ASSIGNMENT => Show every line of the material that follows in which the word "maxima" occurs.

PROVIDED RECORDS =>
+--

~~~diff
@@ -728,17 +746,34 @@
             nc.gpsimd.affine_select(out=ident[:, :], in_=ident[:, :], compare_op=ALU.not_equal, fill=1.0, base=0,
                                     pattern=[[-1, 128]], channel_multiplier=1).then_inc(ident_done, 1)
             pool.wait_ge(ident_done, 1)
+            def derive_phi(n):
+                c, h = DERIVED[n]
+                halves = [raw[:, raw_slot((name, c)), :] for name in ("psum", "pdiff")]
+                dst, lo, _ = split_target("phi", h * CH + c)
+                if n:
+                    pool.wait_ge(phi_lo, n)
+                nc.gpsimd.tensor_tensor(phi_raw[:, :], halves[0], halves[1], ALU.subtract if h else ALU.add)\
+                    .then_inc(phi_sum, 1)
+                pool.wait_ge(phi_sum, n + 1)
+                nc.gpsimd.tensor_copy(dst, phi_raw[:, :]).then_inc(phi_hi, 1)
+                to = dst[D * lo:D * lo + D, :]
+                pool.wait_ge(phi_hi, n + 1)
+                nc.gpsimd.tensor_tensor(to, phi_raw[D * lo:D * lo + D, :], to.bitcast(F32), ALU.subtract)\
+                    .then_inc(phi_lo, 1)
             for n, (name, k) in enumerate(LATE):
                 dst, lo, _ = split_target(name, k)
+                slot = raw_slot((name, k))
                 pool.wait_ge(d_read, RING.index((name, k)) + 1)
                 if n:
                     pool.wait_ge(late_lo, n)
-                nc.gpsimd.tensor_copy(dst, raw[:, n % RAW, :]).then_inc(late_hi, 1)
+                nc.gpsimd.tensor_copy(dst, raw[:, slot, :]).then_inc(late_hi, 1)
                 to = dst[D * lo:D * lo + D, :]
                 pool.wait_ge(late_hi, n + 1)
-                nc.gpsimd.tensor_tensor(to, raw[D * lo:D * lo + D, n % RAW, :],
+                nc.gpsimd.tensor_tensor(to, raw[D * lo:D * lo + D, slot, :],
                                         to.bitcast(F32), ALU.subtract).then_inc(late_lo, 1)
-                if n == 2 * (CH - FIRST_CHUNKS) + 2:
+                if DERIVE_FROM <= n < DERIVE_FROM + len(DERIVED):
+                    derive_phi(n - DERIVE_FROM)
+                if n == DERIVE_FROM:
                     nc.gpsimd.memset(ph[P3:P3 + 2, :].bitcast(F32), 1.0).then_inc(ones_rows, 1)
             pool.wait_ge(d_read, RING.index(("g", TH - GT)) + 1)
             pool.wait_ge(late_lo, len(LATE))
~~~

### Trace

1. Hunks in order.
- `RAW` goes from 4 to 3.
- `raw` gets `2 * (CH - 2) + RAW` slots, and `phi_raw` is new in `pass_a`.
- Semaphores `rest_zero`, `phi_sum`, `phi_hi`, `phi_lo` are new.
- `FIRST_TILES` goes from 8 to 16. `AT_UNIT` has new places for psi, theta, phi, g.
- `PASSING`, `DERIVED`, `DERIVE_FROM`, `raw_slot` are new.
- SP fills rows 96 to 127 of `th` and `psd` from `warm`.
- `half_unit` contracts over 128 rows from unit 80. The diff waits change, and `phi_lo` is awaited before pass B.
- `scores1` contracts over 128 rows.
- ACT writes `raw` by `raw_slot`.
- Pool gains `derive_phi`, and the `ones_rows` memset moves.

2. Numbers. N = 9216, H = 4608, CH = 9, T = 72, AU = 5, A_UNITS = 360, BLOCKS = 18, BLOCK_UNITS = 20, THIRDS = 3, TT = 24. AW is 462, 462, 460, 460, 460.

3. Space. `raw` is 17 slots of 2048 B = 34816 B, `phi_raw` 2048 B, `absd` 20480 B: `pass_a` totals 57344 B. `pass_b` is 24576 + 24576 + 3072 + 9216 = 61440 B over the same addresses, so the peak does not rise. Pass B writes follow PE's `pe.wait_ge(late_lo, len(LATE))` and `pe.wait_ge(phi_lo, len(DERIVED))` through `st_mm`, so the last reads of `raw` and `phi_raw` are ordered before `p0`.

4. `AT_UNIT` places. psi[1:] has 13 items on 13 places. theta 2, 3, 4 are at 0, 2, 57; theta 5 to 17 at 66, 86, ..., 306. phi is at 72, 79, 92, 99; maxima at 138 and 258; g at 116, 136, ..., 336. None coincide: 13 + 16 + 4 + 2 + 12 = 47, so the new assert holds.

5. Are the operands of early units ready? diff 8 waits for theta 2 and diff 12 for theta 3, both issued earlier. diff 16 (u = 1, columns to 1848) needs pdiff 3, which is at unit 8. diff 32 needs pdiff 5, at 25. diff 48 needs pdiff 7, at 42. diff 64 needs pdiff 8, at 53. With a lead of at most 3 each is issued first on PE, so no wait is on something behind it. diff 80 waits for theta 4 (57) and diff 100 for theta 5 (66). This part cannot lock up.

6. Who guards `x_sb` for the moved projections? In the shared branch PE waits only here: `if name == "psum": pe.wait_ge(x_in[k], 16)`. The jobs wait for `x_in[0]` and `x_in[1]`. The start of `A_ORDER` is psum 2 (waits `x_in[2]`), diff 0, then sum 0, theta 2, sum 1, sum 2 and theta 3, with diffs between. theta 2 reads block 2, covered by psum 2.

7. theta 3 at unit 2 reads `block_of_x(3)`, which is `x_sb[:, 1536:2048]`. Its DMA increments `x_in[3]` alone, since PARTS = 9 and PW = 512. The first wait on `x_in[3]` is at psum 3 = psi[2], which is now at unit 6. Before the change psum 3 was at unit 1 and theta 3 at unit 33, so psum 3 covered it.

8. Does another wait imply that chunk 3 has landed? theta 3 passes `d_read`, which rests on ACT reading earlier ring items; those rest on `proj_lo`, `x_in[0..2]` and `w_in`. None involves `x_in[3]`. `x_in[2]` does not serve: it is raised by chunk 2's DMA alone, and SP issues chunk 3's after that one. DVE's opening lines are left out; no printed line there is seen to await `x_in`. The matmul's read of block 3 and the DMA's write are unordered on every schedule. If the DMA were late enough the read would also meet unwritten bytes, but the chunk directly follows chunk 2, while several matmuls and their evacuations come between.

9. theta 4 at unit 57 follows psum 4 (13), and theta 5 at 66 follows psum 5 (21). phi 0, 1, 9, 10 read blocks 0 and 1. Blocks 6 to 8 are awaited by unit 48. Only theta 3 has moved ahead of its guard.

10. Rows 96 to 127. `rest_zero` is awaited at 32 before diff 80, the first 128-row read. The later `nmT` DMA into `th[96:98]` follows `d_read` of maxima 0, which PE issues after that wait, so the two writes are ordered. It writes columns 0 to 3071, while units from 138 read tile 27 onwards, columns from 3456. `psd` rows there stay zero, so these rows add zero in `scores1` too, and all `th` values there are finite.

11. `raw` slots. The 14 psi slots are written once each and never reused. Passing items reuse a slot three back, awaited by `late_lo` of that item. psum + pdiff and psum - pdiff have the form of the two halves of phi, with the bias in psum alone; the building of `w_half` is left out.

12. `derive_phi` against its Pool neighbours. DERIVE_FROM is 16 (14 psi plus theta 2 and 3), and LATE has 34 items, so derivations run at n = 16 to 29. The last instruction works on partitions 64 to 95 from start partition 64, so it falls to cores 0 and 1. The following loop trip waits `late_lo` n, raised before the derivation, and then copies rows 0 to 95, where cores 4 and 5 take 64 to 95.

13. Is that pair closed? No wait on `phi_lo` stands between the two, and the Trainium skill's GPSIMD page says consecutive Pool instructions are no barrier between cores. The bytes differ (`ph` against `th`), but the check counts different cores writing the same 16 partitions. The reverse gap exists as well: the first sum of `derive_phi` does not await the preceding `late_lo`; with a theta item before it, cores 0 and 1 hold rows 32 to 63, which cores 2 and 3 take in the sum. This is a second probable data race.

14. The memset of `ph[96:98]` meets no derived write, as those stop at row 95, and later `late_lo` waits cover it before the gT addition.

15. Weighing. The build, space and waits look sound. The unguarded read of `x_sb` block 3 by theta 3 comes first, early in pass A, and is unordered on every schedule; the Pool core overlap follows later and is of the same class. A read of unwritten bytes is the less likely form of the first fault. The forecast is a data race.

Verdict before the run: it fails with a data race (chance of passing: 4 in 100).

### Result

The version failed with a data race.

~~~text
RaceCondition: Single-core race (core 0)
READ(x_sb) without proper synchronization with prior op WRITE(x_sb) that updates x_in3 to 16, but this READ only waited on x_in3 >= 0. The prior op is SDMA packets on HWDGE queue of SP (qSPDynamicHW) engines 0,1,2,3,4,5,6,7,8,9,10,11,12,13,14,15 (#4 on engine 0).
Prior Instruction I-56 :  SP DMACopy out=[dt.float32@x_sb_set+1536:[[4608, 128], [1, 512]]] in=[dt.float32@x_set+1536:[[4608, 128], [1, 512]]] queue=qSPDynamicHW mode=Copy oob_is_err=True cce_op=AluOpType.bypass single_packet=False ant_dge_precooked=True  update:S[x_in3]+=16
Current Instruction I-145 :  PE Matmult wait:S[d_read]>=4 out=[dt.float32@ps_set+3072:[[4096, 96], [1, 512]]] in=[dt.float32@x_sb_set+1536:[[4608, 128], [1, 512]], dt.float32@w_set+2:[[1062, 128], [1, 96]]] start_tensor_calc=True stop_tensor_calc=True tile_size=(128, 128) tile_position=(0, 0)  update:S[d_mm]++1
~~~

+--

EXERCISE OUTPUT =>
4. `AT_UNIT` places. psi[1:] has 13 items on 13 places. theta 2, 3, 4 are at 0, 2, 57; theta 5 to 17 at 66, 86, ..., 306. phi is at 72, 79, 92, 99; maxima at 138 and 258; g at 116, 136, ..., 336. None coincide: 13 + 16 + 4 + 2 + 12 = 47, so the new assert holds.
10. Rows 96 to 127. `rest_zero` is awaited at 32 before diff 80, the first 128-row read. The later `nmT` DMA into `th[96:98]` follows `d_read` of maxima 0, which PE issues after that wait, so the two writes are ordered. It writes columns 0 to 3071, while units from 138 read tile 27 onwards, columns from 3456. `psd` rows there stay zero, so these rows add zero in `scores1` too, and all `th` values there are finite.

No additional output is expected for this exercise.